The fields represented span pure mathematics with applications across science. Stochastic analysis underpins models in finance and physics. Representation theory connects algebra to symmetry in quantum mechanics. Spectral graph theory informs network analysis and computer science algorithms.

Very excited about the "First Proof" challenge. I believe novel frontier research is perhaps the most important way to evaluate capabilities of the next generation of AI models.

We have run our internal model with limited human supervision on the ten proposed problems. The…
— Jakub Pachocki (@merettm) February 14, 2026

Historical Context of AI in Mathematics

Artificial intelligence has advanced steadily in mathematical domains, though gaps remain evident.

Early systems handled computation well but faltered on conceptual proof construction. The breakthrough came with tools like Lean, a proof assistant that allows formal verification of theorems. More recent large language models integrated with search and verification components have pushed performance further.

Google DeepMind’s AlphaProof system achieved silver medal performance at the 2024 International Mathematical Olympiad, solving four of six problems. OpenAI’s o1 series demonstrated strong results on graduate level benchmarks and competition archives.

Those successes, however, drew on problems that existed publicly for years or decades. The First Proof challenge removed that variable by using entirely new material.

The Verification Process

Mathematical correctness is not always immediate to establish. Unlike programming code that can be run and tested, proofs must withstand careful reading for logical gaps, undefined terms, or overlooked cases.

Domain experts are now examining each OpenAI submission line by line. Some have shared preliminary comments anonymously, emphasizing the need for patience. Full consensus may take weeks, particularly for the borderline cases.

The challenge organizers have encouraged open discussion, and the public availability of both official proofs and AI attempts facilitates community review.

Broader Implications for Research

If six proofs hold up under sustained scrutiny, the result would demonstrate that current frontier models can contribute meaningfully to active research areas. Tools capable of generating correct proofs for unseen problems could assist human mathematicians by exploring branches or checking conjectures.

At the same time, the incomplete attempts reveal persistent limitations. Formal mathematics requires absolute precision, and models still sometimes pursue fruitful looking paths that ultimately lead nowhere or miss necessary rigor.

The exercise also highlights the value of tailored evaluations. Standard benchmarks have improved rapidly, prompting researchers to create fresh tests that probe specific capabilities.

International Dimensions

The eleven contributing mathematicians come from institutions across North America, Europe, and Asia, reflecting the global nature of mathematical research. Early reviewers similarly span multiple countries, ensuring diverse perspectives on the submissions.

Advances in AI reasoning carry implications beyond mathematics. Fields that rely on rigorous proof, from theoretical computer science to parts of physics, could benefit from accelerated exploration of ideas.

Path Forward

The coming weeks will bring clearer verdicts as more specialists complete their readings. Whatever the final count of accepted proofs, the First Proof challenge has already provided valuable data on current AI capabilities in a controlled setting.

Researchers at other organizations have expressed interest in similar private or public tests. The combination of encrypted solutions and public release appears to offer a workable model for future evaluations.

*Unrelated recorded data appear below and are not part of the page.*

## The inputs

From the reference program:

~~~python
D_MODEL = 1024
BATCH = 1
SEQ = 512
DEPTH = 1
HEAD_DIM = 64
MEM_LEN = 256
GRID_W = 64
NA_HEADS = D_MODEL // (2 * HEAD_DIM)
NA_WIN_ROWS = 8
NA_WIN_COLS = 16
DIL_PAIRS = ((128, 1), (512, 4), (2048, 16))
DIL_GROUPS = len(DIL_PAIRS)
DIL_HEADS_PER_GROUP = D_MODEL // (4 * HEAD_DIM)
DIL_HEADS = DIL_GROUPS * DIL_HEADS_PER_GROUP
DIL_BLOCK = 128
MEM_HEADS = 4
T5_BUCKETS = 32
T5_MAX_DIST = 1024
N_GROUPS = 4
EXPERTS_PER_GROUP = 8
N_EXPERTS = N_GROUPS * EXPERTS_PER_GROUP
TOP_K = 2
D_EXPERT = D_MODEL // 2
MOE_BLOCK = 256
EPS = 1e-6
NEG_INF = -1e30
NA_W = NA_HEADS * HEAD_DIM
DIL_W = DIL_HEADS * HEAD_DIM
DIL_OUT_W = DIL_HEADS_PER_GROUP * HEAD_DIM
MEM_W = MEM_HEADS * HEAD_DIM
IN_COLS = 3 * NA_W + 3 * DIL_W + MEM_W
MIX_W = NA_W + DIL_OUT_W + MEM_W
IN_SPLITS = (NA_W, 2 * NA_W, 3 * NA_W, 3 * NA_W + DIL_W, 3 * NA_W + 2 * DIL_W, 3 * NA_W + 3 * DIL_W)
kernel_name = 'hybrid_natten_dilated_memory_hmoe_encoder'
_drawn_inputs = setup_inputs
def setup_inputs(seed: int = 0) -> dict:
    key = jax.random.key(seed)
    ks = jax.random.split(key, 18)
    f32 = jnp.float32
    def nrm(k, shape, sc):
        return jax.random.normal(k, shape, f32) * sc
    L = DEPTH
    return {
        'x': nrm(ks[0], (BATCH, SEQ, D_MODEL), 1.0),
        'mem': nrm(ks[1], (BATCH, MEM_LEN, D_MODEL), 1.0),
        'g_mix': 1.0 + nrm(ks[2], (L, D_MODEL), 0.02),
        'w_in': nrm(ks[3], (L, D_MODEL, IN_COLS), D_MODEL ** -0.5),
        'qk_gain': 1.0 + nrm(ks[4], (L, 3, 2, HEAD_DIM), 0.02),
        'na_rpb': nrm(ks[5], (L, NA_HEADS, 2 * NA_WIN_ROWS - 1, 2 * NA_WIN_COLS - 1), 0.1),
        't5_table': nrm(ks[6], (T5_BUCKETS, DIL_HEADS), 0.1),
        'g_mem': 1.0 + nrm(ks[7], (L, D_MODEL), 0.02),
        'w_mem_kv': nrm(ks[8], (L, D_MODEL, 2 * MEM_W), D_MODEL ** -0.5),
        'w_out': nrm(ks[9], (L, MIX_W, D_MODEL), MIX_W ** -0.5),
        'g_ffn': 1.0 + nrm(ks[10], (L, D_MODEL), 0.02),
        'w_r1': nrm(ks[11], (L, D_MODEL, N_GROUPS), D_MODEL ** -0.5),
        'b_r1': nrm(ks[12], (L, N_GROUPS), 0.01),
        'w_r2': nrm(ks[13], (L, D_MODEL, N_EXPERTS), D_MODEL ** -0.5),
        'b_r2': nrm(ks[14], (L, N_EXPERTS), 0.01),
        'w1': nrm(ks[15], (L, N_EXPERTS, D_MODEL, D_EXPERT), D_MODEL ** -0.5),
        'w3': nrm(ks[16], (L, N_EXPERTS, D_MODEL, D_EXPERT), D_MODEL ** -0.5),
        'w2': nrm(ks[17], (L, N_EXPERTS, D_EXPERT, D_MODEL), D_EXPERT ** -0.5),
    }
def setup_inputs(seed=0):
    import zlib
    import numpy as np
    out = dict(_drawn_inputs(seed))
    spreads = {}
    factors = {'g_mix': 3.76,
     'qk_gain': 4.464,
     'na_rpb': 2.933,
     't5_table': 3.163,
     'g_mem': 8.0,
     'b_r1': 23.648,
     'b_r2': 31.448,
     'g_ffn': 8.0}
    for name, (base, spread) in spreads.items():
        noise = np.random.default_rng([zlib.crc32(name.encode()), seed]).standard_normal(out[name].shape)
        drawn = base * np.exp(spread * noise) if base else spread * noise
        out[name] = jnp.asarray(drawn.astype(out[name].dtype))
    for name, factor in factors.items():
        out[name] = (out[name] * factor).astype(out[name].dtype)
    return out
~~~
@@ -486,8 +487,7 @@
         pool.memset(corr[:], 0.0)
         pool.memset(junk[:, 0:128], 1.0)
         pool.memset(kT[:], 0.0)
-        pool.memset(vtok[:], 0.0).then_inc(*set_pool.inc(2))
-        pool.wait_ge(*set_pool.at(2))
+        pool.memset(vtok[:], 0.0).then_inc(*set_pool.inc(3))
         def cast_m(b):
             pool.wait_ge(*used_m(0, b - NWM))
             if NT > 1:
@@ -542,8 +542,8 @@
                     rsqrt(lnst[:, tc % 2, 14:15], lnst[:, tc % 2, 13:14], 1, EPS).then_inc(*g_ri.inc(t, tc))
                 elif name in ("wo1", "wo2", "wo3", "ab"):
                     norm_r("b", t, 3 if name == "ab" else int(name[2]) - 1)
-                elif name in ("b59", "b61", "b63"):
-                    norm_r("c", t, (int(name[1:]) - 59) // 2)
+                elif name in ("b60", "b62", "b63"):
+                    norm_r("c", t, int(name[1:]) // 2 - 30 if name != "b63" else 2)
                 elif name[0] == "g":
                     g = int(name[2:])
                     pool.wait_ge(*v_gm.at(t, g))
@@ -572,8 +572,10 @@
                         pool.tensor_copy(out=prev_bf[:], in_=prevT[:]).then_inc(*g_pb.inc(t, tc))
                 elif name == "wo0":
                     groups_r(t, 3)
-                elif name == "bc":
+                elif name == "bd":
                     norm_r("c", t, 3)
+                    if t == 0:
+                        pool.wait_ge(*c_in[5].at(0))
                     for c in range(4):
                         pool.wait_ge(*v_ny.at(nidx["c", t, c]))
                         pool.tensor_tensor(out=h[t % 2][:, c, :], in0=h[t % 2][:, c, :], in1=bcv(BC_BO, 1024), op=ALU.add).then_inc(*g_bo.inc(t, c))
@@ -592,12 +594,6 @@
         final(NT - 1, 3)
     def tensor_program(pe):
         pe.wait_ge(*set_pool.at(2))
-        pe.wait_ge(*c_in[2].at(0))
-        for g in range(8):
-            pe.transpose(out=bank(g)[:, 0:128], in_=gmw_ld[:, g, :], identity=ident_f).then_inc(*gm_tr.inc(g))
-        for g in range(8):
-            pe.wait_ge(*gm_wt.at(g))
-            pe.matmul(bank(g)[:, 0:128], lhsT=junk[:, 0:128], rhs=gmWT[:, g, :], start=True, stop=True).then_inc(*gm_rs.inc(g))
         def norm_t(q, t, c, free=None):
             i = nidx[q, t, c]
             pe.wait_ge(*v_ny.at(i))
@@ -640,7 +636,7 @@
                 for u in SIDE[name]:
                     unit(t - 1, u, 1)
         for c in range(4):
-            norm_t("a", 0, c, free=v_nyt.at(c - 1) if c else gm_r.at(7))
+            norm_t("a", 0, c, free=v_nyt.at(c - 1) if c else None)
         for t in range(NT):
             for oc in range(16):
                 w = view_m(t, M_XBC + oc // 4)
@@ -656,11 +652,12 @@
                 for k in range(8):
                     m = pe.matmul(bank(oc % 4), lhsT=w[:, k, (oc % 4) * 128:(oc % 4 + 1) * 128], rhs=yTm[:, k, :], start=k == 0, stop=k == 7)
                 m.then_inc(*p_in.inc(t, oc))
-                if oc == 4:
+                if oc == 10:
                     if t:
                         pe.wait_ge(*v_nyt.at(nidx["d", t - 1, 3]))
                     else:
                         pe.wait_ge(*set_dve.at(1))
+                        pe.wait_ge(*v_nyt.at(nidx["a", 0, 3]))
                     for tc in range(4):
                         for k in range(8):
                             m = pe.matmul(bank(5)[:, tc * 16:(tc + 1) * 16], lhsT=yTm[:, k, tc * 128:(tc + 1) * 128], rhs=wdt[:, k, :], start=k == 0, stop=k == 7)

For now, the mathematical community continues its deliberate process of assessment. The results, whether ultimately six, seven, or eight confirmed proofs, mark a step forward in understanding how artificial intelligence can partner with human expertise in one of the most demanding intellectual pursuits.

The open availability of all materials ensures that discussion will continue well beyond the initial week, contributing to broader conversations about the role of AI in scientific discovery.